All of Telus’ top-paid executives have seen their bonuses rise and the estimated value of their pensions rise dramatically, with Mr. Entwistle’s pension increasing by $3.92 million in 2021. The pension amounts that Telus and Other companies report in their annual compensation statements, which are required by regulators, that cash is not placed in accounts.
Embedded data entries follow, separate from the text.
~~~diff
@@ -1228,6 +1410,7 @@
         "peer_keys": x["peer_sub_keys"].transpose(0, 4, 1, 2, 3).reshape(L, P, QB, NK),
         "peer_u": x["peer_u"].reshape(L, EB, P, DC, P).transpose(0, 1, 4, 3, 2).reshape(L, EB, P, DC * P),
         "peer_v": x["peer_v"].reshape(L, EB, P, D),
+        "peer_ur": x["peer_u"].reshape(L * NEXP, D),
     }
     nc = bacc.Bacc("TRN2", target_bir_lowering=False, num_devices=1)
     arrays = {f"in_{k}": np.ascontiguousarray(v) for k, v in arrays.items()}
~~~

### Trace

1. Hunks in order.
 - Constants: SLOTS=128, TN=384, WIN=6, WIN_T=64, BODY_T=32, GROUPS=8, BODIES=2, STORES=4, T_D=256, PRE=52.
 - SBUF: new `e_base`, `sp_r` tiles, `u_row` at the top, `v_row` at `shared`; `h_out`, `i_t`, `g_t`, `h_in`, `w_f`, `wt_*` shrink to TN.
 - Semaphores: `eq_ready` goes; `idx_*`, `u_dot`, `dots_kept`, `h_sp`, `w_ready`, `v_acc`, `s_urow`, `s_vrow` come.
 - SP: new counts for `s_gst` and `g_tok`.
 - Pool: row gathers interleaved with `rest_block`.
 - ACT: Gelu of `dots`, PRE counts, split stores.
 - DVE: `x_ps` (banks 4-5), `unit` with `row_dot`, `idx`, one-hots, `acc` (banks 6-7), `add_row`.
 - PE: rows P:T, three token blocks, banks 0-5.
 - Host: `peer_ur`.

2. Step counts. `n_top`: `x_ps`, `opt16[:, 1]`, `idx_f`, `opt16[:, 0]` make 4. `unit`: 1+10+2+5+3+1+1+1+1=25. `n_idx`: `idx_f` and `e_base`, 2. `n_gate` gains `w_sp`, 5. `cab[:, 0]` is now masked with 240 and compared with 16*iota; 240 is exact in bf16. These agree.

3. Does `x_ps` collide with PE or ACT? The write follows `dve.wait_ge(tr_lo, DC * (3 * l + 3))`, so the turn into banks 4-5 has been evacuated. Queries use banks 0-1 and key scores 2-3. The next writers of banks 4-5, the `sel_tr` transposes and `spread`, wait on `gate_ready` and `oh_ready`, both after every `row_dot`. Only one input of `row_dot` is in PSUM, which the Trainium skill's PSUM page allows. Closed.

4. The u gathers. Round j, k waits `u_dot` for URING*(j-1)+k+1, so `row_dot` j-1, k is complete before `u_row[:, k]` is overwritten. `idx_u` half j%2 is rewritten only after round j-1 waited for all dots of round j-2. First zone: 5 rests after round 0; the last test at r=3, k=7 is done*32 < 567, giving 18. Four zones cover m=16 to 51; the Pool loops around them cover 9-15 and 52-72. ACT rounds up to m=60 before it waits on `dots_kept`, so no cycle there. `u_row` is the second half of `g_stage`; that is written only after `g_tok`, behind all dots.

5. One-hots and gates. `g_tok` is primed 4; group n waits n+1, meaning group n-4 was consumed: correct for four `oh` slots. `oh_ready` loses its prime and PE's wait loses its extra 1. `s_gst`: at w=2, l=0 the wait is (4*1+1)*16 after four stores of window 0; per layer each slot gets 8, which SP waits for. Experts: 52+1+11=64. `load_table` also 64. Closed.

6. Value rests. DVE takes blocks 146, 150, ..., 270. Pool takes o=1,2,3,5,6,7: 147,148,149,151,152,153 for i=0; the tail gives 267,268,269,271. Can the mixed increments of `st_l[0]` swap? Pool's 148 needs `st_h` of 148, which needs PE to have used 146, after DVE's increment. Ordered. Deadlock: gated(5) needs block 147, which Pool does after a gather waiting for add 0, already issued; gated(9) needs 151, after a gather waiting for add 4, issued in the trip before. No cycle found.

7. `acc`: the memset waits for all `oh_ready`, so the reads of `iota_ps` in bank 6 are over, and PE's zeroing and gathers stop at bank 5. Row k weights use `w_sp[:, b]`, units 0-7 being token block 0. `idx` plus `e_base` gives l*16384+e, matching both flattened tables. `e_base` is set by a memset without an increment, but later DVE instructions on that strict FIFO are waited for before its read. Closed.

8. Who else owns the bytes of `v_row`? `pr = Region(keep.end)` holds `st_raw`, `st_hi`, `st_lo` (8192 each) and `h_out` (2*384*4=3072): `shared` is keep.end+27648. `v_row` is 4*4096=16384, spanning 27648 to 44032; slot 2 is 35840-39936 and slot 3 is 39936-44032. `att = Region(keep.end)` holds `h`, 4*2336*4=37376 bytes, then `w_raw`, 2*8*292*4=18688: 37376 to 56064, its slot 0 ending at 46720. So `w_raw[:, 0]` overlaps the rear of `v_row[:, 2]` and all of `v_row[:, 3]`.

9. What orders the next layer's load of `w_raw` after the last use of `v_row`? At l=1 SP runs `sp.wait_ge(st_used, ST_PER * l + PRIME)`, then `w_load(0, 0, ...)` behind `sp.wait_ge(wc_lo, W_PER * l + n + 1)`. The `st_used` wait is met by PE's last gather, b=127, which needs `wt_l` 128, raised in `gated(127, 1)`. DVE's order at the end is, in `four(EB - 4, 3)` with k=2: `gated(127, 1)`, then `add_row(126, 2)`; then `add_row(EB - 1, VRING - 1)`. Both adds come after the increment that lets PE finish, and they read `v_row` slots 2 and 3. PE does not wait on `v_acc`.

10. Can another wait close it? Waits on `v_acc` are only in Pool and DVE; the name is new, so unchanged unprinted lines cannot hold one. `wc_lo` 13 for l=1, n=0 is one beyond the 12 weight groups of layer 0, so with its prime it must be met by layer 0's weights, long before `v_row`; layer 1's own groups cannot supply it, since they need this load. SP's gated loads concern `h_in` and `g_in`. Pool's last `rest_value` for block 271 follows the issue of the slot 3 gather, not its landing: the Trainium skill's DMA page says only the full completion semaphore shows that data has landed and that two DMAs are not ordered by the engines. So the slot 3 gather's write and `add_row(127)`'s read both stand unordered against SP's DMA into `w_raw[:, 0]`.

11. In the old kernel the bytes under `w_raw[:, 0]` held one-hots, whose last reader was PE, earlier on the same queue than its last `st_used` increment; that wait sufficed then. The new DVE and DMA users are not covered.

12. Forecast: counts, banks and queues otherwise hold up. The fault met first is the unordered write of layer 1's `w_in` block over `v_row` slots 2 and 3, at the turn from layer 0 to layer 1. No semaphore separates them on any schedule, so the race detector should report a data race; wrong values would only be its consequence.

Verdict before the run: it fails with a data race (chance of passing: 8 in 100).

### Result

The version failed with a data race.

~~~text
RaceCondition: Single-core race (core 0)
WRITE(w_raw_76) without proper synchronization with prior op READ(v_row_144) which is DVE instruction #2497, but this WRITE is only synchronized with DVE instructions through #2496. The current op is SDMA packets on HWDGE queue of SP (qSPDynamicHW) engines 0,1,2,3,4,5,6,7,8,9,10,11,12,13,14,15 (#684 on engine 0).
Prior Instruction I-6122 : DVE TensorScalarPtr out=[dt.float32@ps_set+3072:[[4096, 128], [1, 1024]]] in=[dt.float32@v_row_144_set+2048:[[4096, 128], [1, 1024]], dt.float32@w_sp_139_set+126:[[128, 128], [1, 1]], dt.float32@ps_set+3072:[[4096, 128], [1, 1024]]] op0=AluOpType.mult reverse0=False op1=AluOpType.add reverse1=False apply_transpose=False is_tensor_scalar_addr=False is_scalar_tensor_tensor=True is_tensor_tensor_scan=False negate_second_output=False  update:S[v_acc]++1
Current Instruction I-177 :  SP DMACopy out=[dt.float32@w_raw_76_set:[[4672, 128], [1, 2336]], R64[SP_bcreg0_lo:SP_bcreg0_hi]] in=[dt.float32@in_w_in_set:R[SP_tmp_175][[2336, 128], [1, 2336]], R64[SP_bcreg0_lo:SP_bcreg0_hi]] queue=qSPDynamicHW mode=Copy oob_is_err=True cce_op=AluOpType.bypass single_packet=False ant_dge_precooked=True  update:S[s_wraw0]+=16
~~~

These are estimates of the increase – or, in rare cases, decrease – in senior executives’ pensions based on their earnings over the past year. Telus attributed the 2021 changes to “market-based wage increases over previous years.”

The company also noted that two executives – Eros Spadotto, executive vice president of technology strategy and business transformation, and François Gratton, executive vice president of Telus Health, Telus Agriculture and Telus Quebec – have seen their positions abolished at the end of last year. as part of a restructuring.

Telus said its disclosure of “all other compensation” of $2.90 million for Mr. Spadotto and $2.95 million for Mr. Gratton included their severance and other payments, such as contributions of the employer under the company’s employee stock purchase plan. These latter amounts were typically under $20,000 for both men in previous years’ disclosures. Telus said that as part of their severance agreements, Mr. Spadotto and Mr. Gratton’s severance pay was increased from 18 months salary and performance bonus to 24 months “to reflect their 25 and 20 years service, respectively”.

Telus changed its timing for reporting the value of stock awards, which led it to revise Mr. Entwistle’s compensation for 2020 by $16.04 million, as it disclosed in its proxy circular. 2021, at $13.29 million. The change makes Mr Entwistle’s pay rise in 2021 seem bigger than it would otherwise be.

Mirko Bibic, CEO of BCE Inc., also got a pay raise last year. He took home $11.14 million in total compensation, up from $9.48 million in 2020. The increase was due to his cash bonus nearly doubling to $3.19 million from 1.61 million dollars the previous year. Bonuses have increased by 50% or more for other senior executives.

The company scored its “Corporate Performance Index,” an assessment of several financial and strategic goals, at 105% in 2021. In pandemic-ravaged 2020, BCE BCE-T scored just 25% on its performance indicators.

BCE stopped using stock options to compensate executives last year. The company’s board compensation committee conducted a review in 2020 and decided to modify its long-term incentive plan to, it said, “discourage undue risk-taking in the short term.” term “.

At Rogers Communications Inc. RCI-BT, Tony Staffieri, who was named interim CEO in November after a battle for control of the wireless giant, earned $4.58 million last year. Mr. Staffieri served as chief financial officer for most of 2021, was fired at the end of September and then rehired in the top job. In 2020, he received $4.19 million in total compensation.

Rogers said Mr. Staffieri will receive a total compensation package in 2022 that is expected to exceed $10 million. He will receive a salary of 1.4 million dollars. His bonus will have a target of $1.4 million, but could go up to $2.8 million. He will also receive a long-term equity award equal to 536% of his salary. That price would be $7.5 million.

Rogers said it was “moderately over budget” for several financial goals that make up its annual bonus plan. However, “the company underperformed its major competitors,” it said in its proxy statement. Management has therefore recommended – and the human resources committee of the board of directors has supported it – to maintain the annual cash bonus for 2021 at 110% of its target for senior executives.

Joe Natale, who was ousted as CEO of Rogers last November, walked away with a severance package of $14.11 million, bringing his total compensation for 2021 to $27.38 million. The previous year, Mr. Natale earned $11.22 million in total compensation.

Shaw Communications Inc. SJR-BT paid CEO Bradley Shaw $11.94 million in its 2021 fiscal year, which ended August 31, compared to $6.87 million the previous year. The Globe and Mail reported Mr Shaw’s compensation in December when the company first disclosed it.